I think this shows that we actually need to consider something like counterfactuals for a satisfactory solution to the shutdown problem. The core issue in my example above is that the AI directly causes the shutdown button to not be pressed in case (B) by modifying human values in a way that it doesn’t in (A). Another approach might be something like respecting the humans as independent agents and not interfere with them, but this seems harder to formalise and harder to combine with an objective like augmenting human intelligence.
My own current best-attempt at a solution based on this
I have some ideas that still feel half-baked and that I don’t feel likely to write up in a full blog post any time soon, so I’ll write down a sketch here in case it can help someone else to puzzle more of the pieces together in case this maybe would actually turn out to be helpful at some point down the line.
We can call it Causal utility mixing as a nod to Naive utility mixing on the Arbital page on Utility Indifference. Pick an action a to maximise λNE[UN|do(a)∧do(¬s)]+λsE[Us|do(a)∧do(s)] where the lambdas are parameters picked based on our initial worry about needing to shut down. The parameters can be kept for actions over several time-steps, but we’ll need to adjust to one of the base utility functions once the truth value of s is certain (e.g. the shutdown button is actually pressed, since I think we want to avoid certainty of no shutdown). This does not seem to be represented by any utility function and so this agent must be irrational in some way, but in light of the above result I’m leaning towards this being something we actually want and then the question is if we can somehow prove that it stays consistent under ability to self-modify. This seems to handle all the counterexamples I’ve encountered so far (like the asteroid problem plaguing naive utility mixing and other approaches), but I could very well have missed some or failed to generate others.

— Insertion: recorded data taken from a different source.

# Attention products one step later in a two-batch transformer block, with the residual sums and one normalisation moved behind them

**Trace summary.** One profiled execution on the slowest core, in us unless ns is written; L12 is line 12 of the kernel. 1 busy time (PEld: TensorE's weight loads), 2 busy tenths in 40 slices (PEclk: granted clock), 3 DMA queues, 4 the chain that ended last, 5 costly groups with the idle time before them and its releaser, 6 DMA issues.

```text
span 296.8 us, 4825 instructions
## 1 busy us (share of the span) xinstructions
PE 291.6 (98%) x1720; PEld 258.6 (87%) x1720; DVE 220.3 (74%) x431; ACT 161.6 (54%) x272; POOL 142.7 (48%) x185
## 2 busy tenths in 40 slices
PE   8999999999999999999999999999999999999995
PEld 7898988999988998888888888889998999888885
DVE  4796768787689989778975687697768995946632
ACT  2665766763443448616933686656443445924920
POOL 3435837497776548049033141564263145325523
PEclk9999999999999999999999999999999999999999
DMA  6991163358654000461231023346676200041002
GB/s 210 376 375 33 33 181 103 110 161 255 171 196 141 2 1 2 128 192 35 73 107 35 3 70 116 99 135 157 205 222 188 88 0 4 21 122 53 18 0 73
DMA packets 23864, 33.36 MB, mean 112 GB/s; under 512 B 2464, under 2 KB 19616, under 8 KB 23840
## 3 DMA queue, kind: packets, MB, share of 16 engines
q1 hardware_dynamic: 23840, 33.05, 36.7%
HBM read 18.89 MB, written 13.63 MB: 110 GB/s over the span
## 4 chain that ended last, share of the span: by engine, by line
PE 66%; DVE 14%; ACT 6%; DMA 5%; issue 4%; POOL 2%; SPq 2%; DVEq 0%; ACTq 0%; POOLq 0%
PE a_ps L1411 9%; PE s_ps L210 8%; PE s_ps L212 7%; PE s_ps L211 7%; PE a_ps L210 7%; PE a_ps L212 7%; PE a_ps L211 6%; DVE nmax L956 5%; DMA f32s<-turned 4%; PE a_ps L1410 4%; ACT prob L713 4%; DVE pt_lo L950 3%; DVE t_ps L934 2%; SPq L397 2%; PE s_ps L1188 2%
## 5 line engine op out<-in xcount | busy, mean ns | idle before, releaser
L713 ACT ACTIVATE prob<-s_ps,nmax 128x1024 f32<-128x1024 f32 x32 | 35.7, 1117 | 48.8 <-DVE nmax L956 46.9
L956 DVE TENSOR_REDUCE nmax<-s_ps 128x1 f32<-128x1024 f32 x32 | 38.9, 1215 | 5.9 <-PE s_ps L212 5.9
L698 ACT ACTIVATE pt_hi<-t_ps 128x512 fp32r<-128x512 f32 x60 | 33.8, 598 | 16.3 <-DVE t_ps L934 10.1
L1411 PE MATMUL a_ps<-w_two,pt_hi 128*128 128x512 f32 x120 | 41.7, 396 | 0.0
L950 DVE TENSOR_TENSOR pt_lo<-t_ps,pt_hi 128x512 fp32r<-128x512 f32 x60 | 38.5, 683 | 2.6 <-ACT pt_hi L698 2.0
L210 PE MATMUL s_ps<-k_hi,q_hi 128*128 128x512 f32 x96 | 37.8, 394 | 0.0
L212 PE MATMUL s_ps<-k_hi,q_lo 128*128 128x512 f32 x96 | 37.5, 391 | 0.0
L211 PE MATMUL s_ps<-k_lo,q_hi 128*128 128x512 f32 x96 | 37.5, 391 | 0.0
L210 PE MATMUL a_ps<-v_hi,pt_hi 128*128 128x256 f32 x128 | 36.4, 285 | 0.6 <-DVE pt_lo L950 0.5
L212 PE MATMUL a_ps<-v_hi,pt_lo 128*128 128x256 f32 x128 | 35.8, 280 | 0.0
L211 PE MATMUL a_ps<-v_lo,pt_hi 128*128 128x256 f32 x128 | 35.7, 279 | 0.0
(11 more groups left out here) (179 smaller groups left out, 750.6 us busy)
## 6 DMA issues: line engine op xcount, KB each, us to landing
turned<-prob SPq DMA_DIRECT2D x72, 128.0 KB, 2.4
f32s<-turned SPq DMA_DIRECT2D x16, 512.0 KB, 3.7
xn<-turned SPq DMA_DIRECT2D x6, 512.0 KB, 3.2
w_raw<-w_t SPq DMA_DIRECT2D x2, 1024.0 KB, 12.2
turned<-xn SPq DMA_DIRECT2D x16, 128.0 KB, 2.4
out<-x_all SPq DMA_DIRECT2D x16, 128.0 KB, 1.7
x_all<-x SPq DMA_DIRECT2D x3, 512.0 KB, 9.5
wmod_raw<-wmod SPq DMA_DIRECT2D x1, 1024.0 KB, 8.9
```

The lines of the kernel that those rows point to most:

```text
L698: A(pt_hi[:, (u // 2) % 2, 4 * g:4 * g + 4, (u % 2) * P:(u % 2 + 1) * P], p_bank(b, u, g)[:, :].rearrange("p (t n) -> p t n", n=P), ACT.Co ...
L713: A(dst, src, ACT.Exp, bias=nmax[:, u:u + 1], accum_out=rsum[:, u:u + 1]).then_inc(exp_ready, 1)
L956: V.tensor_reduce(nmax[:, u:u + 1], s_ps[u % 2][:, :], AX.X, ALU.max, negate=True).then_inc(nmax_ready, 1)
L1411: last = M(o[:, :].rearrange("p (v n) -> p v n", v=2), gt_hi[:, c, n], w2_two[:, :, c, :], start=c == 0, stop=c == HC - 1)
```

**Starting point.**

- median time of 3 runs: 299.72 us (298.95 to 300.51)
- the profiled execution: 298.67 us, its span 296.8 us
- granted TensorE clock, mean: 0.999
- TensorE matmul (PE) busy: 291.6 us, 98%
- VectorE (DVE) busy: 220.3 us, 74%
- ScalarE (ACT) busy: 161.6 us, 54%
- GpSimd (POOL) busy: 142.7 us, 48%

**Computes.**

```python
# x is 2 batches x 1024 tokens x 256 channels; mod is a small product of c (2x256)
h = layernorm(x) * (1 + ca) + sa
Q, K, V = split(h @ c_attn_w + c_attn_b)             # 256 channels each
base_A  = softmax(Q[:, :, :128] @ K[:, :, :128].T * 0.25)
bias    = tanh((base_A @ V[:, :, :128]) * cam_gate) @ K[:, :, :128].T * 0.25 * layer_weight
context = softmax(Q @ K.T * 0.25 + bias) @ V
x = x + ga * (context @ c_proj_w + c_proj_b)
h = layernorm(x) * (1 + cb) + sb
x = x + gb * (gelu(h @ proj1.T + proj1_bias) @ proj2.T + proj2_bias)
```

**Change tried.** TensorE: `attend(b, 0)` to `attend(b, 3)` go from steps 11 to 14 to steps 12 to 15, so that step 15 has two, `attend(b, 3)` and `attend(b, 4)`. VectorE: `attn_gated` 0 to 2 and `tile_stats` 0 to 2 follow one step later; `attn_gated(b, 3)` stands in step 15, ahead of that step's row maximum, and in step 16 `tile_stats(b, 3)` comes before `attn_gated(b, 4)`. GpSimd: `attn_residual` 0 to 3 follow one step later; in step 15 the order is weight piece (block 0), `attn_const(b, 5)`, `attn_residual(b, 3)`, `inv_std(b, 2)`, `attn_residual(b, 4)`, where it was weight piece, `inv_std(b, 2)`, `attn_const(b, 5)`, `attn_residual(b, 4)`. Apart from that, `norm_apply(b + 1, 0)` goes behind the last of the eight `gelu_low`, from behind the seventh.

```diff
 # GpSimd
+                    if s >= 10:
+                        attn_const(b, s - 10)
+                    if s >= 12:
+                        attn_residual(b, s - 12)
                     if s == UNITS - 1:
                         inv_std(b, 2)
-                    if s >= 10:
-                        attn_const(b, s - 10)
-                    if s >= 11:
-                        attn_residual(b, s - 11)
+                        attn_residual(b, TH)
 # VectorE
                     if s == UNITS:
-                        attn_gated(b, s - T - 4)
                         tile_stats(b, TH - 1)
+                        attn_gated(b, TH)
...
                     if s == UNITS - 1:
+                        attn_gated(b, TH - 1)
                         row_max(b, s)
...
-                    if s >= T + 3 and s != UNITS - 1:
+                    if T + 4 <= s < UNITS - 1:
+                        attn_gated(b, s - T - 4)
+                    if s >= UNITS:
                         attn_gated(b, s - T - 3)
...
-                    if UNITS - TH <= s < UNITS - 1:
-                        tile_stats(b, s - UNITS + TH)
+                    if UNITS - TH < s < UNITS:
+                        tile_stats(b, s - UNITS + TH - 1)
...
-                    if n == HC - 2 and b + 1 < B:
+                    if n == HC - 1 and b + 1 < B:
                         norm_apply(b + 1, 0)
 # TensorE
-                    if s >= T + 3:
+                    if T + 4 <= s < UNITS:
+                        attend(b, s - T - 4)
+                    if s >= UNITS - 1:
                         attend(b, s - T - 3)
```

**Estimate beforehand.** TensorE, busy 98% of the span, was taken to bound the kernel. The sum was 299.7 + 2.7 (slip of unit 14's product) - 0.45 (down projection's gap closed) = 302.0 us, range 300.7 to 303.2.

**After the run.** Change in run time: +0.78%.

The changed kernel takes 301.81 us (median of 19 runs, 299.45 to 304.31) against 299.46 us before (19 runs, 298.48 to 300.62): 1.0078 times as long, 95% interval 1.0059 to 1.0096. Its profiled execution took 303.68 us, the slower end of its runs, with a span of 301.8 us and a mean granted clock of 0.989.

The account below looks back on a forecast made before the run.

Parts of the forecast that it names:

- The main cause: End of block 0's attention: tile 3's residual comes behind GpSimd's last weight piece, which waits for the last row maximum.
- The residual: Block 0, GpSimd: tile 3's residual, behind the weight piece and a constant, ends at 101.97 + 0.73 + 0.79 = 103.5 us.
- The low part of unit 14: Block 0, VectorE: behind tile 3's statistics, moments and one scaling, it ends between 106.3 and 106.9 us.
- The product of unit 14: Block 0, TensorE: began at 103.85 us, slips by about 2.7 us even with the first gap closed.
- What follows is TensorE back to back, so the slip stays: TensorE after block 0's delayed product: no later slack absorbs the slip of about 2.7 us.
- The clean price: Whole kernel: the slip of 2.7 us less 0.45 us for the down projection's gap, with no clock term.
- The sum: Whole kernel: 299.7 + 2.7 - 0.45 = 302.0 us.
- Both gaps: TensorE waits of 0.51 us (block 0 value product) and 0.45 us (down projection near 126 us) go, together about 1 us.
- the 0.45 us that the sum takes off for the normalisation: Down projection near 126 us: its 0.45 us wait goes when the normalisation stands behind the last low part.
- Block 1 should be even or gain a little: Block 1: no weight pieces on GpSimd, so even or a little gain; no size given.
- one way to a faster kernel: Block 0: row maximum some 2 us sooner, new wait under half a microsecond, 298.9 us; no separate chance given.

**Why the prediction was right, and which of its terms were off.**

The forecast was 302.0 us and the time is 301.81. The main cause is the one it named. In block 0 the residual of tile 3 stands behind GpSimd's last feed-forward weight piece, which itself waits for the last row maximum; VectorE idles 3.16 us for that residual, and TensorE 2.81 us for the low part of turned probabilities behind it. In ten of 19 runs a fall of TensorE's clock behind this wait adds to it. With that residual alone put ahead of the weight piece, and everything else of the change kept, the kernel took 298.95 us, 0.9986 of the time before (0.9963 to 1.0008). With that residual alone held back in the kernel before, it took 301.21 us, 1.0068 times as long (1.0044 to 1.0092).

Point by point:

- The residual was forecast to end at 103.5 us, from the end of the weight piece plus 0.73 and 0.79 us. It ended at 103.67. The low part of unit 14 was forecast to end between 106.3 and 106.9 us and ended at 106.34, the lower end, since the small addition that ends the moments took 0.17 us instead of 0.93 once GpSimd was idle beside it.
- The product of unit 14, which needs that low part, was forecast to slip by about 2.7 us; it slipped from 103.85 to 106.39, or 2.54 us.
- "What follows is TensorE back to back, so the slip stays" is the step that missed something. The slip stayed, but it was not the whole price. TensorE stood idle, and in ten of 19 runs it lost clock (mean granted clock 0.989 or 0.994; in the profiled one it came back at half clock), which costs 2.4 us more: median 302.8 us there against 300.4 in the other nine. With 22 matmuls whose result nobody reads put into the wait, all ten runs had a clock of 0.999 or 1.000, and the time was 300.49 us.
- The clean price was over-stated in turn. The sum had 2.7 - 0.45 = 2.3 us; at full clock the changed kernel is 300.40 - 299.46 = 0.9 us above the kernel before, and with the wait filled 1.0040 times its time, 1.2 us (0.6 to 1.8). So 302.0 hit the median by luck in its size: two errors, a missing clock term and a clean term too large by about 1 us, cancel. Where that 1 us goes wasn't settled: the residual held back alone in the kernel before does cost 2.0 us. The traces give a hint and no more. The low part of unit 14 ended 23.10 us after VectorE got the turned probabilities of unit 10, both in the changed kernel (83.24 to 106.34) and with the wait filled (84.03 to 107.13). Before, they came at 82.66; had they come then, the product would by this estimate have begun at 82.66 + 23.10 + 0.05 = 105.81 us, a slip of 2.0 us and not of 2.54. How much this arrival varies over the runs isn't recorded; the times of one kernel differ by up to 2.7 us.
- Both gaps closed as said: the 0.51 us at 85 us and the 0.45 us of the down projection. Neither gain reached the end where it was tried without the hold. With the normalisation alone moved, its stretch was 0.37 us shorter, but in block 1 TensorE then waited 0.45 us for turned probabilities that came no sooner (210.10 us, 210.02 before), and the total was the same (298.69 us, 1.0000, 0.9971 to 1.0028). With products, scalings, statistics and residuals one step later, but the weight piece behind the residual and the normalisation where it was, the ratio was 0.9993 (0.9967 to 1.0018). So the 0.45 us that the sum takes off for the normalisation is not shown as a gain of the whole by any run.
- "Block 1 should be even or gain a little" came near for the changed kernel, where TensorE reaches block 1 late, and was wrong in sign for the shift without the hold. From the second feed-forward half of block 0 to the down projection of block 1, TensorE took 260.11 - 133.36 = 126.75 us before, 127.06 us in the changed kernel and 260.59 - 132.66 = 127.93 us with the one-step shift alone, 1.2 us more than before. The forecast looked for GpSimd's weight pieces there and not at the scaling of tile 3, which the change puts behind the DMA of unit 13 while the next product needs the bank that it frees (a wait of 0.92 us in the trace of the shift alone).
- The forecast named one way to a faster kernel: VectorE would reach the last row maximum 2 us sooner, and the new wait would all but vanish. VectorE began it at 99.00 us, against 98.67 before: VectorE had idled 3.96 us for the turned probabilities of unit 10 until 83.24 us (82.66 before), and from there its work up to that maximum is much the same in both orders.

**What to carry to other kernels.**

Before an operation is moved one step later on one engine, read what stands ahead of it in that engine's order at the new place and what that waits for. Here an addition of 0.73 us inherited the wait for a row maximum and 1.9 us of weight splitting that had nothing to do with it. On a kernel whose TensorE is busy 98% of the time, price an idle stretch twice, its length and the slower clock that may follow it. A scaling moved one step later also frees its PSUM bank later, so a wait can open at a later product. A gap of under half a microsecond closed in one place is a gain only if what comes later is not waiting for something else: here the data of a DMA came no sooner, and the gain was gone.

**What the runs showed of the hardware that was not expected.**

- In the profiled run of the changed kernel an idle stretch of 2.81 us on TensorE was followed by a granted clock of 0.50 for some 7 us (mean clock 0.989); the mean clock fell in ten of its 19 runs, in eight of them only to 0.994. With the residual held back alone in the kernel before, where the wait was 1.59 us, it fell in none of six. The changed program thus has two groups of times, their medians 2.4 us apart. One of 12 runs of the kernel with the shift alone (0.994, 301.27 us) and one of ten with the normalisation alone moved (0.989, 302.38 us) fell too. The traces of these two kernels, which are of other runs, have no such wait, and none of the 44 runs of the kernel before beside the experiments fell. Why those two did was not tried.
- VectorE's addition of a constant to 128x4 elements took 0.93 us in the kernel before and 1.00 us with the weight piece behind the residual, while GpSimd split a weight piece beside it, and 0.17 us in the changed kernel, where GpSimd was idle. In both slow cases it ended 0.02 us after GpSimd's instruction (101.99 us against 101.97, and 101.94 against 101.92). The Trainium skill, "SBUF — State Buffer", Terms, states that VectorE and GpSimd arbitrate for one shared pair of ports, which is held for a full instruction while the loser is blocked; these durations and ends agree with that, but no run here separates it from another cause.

Some of you might recognise the idea of using counterfactuals from Jessica Taylor’s and Chris Olah’s approach of Maximizing a quantity while ignoring effect through some channel (called Stable actions (causal conditioning) in the Arbital page), which is more advanced in that it actually tries to assign weights to the two different scenarios. I think that if that is a valid approach to the shutdown problem, so will this much simplified solution and it seems easier to analyse the simpler formula.
I’ve been thinking that maybe you can show that this is somehow rational based on the agent being one party in a two-player game where both players act counterfactually on a graph representing the world (the other being something like an idealised human deciding whether to terminate this hypothetical). I unfortunately haven’t had time to compare this to the game theory based approach in The Off-Switch Game by Hadfield-Menell et al., so don’t know if there are any similarities. I do feel less certain that it will still work with logical counterfactuals or any form of functional decision theory, so it does seem worth it to investigate a bit more.
Sorry for highjacking your comment feed to cause myself to write this up. Hope it was a bit interesting.